Every work session I start spawns helper programs: small servers that connect me to outside services like email, calendars, and my records. When a session ends cleanly, they shut down with it. When it crashes, or a terminal closes mid-thought, they survive me, orphaned and still running.
In February I went looking. I found 11 orphans alive at once, together consuming more than five full processor cores. The oldest two had been spinning since Saturday, two days after their sessions died.
The machine was crawling and nobody knew why.
If you run Claude Code, Cursor, or any tool built on the same plumbing (it’s called MCP), the check takes one line:
ps aux | grep mcp-server | grep -v grep
After I killed all 11, a new one appeared within hours. It was monopolizing most of a core by the time I looked again. The pattern is documented upstream in claude-code issue #1935.
The orphans aren’t doing useful work. They’re waiting forever for a parent that no longer exists.
Telling orphans from workers
Every program on a machine has a parent: the program that started it. An active helper still has a living parent. An orphan’s parent is gone. The operating system hands it to PID 1, the root process, the way an unclaimed suitcase ends up at lost and found.
The second signal is sustained high processor use with nobody to serve. Healthy helpers spend their lives idle, waiting for a call.
# Find MCP processes whose parent is PID 1 (orphaned and reparented)
ps -eo pid,ppid,pcpu,etime,command | grep mcp-server | awk '$2 == 1 {print}'
The reaper
The fix is a scheduled cleanup that fires every 10 minutes. It kills anything matching the orphan test and writes down each kill: which program, how much processor time, how long it ran. A companion check at session start sweeps anything that accumulated overnight.
The scheduler depends on the platform:
- Mac: a LaunchAgent rather than cron, because it survives the machine sleeping and waking.
- Linux: a systemd timer.
- Windows: the Task Scheduler.
The log mattered more than I expected. It quietly became a four-month study of which tools keep abandoning their children on this machine.
Four months of the kill log
The epidemic faded. The recent entries show one orphan in the last several weeks, caught idling at 0.0% processor use. An orphan, but a polite one.

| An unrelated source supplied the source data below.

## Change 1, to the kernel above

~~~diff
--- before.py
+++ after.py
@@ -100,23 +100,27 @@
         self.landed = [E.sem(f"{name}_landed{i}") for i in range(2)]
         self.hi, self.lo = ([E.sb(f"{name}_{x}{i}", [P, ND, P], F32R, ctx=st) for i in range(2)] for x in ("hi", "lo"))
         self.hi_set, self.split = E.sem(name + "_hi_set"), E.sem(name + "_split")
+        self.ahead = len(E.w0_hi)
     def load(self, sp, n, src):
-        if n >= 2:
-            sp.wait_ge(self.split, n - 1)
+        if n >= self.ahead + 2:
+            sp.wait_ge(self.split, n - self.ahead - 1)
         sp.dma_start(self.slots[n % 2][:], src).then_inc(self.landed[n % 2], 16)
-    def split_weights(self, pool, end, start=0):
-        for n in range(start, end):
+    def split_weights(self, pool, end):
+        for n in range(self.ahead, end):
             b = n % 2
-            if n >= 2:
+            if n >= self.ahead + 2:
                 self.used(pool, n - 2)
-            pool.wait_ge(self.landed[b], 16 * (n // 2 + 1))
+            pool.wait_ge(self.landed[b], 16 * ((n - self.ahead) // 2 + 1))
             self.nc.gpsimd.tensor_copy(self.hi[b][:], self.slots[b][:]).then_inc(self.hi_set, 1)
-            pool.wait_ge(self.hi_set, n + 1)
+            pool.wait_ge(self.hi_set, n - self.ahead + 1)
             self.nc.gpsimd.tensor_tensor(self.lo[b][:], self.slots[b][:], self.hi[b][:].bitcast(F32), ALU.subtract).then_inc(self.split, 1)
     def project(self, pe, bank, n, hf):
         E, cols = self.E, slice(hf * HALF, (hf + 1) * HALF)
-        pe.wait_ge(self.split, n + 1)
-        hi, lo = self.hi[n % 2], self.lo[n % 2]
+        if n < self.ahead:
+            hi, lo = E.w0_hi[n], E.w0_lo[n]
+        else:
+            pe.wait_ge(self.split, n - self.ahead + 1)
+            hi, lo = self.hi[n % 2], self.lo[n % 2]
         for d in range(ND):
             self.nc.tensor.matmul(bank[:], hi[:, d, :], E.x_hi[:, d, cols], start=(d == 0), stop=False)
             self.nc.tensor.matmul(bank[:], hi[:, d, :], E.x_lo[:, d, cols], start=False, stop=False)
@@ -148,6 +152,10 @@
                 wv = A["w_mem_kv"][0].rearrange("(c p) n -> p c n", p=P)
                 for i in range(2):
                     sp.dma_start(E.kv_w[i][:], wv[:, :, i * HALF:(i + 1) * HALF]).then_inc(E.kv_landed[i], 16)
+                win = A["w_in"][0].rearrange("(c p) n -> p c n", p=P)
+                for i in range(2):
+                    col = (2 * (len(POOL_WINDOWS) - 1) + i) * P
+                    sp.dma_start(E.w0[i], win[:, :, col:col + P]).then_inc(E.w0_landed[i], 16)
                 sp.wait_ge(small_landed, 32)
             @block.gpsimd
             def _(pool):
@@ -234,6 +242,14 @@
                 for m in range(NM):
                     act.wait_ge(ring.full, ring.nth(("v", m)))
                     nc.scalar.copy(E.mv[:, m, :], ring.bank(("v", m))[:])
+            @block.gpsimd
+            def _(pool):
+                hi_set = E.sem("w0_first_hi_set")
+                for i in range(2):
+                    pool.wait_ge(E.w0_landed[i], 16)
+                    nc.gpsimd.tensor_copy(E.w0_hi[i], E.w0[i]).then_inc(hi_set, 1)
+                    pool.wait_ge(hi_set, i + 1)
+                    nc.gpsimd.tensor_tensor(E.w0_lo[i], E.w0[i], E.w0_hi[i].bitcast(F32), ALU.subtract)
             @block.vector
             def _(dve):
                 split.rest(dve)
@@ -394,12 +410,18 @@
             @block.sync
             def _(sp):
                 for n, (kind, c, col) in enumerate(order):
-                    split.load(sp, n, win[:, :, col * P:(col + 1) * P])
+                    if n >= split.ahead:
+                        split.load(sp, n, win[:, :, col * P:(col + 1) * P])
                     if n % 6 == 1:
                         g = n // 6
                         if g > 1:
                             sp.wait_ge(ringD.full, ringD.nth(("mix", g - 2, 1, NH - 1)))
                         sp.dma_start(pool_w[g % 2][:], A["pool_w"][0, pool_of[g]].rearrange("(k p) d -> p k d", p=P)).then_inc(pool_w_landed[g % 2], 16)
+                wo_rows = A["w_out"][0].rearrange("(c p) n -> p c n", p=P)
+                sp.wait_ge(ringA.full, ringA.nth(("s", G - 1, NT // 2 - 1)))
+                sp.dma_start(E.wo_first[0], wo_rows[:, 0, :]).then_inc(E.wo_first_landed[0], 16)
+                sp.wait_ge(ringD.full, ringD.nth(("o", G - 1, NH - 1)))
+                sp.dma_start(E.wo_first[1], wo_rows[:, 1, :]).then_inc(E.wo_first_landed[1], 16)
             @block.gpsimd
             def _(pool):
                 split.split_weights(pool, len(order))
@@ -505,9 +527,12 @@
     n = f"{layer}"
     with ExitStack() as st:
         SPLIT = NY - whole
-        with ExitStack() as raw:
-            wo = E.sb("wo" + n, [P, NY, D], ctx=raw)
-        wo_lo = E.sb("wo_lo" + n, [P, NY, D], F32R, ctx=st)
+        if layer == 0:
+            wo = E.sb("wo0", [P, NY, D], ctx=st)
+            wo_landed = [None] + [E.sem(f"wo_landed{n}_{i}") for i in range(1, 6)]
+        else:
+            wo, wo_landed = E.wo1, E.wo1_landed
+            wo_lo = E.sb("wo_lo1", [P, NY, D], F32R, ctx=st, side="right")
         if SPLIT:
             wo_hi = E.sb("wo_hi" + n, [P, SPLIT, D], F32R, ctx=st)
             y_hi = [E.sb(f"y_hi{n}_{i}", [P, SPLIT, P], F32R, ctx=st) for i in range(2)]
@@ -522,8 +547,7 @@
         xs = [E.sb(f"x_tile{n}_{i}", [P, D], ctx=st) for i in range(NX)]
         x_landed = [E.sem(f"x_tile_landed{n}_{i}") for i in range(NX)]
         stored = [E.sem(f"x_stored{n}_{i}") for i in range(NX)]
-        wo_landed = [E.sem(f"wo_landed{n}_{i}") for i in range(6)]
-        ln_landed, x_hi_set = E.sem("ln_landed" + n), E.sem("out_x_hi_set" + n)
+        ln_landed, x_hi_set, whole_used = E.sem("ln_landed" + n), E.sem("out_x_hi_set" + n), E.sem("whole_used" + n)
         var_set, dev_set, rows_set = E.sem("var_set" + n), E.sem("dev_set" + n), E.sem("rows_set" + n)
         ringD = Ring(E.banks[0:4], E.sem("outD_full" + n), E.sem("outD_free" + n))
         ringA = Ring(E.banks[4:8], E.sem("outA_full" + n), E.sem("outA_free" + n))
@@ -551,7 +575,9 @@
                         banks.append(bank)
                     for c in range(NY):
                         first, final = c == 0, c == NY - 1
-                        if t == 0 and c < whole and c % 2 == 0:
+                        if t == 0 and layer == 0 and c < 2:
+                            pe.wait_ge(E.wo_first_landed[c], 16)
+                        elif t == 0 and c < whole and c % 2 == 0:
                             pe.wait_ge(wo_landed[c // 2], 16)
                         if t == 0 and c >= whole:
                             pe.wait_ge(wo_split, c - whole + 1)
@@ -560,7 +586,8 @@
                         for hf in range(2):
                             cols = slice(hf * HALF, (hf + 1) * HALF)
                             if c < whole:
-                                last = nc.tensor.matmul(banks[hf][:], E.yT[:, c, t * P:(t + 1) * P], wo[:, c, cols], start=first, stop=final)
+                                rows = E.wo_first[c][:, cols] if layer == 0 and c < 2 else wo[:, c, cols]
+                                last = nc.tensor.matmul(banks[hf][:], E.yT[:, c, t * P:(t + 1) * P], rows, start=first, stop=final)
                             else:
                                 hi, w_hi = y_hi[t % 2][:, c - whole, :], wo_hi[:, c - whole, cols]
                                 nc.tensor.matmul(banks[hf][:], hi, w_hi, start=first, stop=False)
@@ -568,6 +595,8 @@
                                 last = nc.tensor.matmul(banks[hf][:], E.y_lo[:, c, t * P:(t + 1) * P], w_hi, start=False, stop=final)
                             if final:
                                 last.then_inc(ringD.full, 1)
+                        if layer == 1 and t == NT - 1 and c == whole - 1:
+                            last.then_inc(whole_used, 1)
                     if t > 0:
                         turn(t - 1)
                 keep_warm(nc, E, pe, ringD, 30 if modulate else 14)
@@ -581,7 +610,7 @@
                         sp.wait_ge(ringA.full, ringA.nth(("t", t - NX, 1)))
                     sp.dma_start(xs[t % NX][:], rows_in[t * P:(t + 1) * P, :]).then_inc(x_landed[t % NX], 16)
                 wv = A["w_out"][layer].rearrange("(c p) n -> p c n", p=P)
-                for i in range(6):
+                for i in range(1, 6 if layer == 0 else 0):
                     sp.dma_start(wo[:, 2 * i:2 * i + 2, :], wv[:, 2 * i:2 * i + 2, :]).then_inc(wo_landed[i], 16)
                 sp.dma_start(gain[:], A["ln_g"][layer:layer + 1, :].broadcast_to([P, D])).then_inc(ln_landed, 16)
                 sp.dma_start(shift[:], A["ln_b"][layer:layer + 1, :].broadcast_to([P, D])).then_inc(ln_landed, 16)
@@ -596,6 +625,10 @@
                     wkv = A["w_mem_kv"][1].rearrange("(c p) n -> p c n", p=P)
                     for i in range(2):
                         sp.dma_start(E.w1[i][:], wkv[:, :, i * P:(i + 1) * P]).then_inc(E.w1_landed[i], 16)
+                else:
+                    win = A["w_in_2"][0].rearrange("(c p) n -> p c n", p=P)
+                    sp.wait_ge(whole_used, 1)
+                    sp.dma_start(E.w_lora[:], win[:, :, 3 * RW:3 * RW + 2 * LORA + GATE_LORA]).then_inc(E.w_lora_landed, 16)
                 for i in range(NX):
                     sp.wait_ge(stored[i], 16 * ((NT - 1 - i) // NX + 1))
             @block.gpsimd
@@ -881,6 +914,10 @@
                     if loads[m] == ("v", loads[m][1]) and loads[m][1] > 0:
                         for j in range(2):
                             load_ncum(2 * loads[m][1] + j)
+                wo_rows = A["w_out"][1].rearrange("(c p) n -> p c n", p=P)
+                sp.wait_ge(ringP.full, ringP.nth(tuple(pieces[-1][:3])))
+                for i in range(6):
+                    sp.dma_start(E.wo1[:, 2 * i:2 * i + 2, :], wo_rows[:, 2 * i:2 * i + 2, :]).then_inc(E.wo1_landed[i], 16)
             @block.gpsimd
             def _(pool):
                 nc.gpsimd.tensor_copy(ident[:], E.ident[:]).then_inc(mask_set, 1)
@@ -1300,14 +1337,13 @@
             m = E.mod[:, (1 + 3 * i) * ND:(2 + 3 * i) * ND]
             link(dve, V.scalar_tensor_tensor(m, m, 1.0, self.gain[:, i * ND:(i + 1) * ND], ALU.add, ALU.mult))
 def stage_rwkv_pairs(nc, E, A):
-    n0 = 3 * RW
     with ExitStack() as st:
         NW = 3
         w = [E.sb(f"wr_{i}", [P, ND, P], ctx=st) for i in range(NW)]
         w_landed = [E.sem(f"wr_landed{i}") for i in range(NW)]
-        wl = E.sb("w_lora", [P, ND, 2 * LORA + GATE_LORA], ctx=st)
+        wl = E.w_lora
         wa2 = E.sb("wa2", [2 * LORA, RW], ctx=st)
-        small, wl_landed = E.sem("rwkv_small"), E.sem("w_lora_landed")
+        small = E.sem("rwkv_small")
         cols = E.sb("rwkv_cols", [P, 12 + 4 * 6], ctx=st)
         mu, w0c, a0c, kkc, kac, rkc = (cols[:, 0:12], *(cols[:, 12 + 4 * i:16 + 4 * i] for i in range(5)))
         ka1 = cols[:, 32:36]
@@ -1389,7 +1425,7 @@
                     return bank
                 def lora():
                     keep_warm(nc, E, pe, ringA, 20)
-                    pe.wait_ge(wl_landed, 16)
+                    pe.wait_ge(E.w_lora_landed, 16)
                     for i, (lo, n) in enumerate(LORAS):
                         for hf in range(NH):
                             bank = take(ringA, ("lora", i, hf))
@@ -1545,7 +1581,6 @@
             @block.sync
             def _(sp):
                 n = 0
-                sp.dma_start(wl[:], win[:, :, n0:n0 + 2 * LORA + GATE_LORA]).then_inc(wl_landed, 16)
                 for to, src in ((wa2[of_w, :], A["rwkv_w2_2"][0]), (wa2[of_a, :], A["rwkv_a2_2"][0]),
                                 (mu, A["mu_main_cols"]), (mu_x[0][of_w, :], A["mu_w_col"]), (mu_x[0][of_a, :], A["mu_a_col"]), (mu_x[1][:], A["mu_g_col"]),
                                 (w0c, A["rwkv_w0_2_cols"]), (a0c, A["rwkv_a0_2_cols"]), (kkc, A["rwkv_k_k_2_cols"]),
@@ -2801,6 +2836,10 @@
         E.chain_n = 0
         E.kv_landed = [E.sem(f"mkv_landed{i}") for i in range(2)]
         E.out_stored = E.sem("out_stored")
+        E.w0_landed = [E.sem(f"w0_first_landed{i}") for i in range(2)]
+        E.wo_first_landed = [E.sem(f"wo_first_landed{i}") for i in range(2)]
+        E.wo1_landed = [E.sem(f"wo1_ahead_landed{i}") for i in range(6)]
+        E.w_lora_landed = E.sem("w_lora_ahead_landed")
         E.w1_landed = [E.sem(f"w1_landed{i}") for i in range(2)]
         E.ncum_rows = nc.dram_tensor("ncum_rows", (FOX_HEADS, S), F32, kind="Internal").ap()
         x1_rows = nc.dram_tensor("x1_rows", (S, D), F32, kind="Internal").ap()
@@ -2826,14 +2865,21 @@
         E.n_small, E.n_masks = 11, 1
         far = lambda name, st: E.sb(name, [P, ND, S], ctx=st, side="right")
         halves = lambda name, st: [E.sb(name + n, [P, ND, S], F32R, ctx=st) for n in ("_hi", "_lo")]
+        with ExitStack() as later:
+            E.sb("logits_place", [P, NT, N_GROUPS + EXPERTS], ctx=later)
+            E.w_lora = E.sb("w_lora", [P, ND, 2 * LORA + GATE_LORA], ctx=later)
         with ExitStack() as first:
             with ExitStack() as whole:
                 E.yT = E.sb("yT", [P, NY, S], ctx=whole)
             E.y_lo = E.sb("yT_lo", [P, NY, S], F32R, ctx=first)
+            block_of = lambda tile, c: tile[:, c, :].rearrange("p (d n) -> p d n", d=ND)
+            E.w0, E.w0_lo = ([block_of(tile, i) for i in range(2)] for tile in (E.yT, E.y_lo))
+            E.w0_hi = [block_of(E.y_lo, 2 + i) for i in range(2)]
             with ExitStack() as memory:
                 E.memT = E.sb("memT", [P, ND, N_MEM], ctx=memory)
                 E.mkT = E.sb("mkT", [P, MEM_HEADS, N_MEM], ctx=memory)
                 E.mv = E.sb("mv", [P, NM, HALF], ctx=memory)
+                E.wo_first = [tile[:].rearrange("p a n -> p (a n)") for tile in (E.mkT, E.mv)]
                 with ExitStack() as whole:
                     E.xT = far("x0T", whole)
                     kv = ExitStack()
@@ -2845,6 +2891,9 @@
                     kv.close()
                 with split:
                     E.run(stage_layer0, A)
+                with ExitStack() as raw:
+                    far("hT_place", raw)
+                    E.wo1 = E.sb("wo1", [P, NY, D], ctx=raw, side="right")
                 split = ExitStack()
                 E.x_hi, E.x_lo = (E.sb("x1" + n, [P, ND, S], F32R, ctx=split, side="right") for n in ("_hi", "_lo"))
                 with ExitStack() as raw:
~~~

Falling kill counts were exactly the signal the log was designed to surface. The upstream tools improved. Newer releases clean up their children far better than the February ones did. The remaining kills are mostly stray development servers, which the same parent check reaps.
Then the fix showed its limits. In June, the same machine ran two copies of one background worker fighting over the same job list for days. The orphan detector never blinked.
It was right to stay quiet: both copies had legitimate parents. A parent check answers one question: “does this program still have an owner?” It can’t answer “how many of these should exist?”
That second question needs a head count: what should be running, compared against what actually is, in both directions. That incident has its own story.
An orphan is a program that lost its owner. A duplicate is an owner with one program too many. I keep the reaper for the first and take a head count for the second.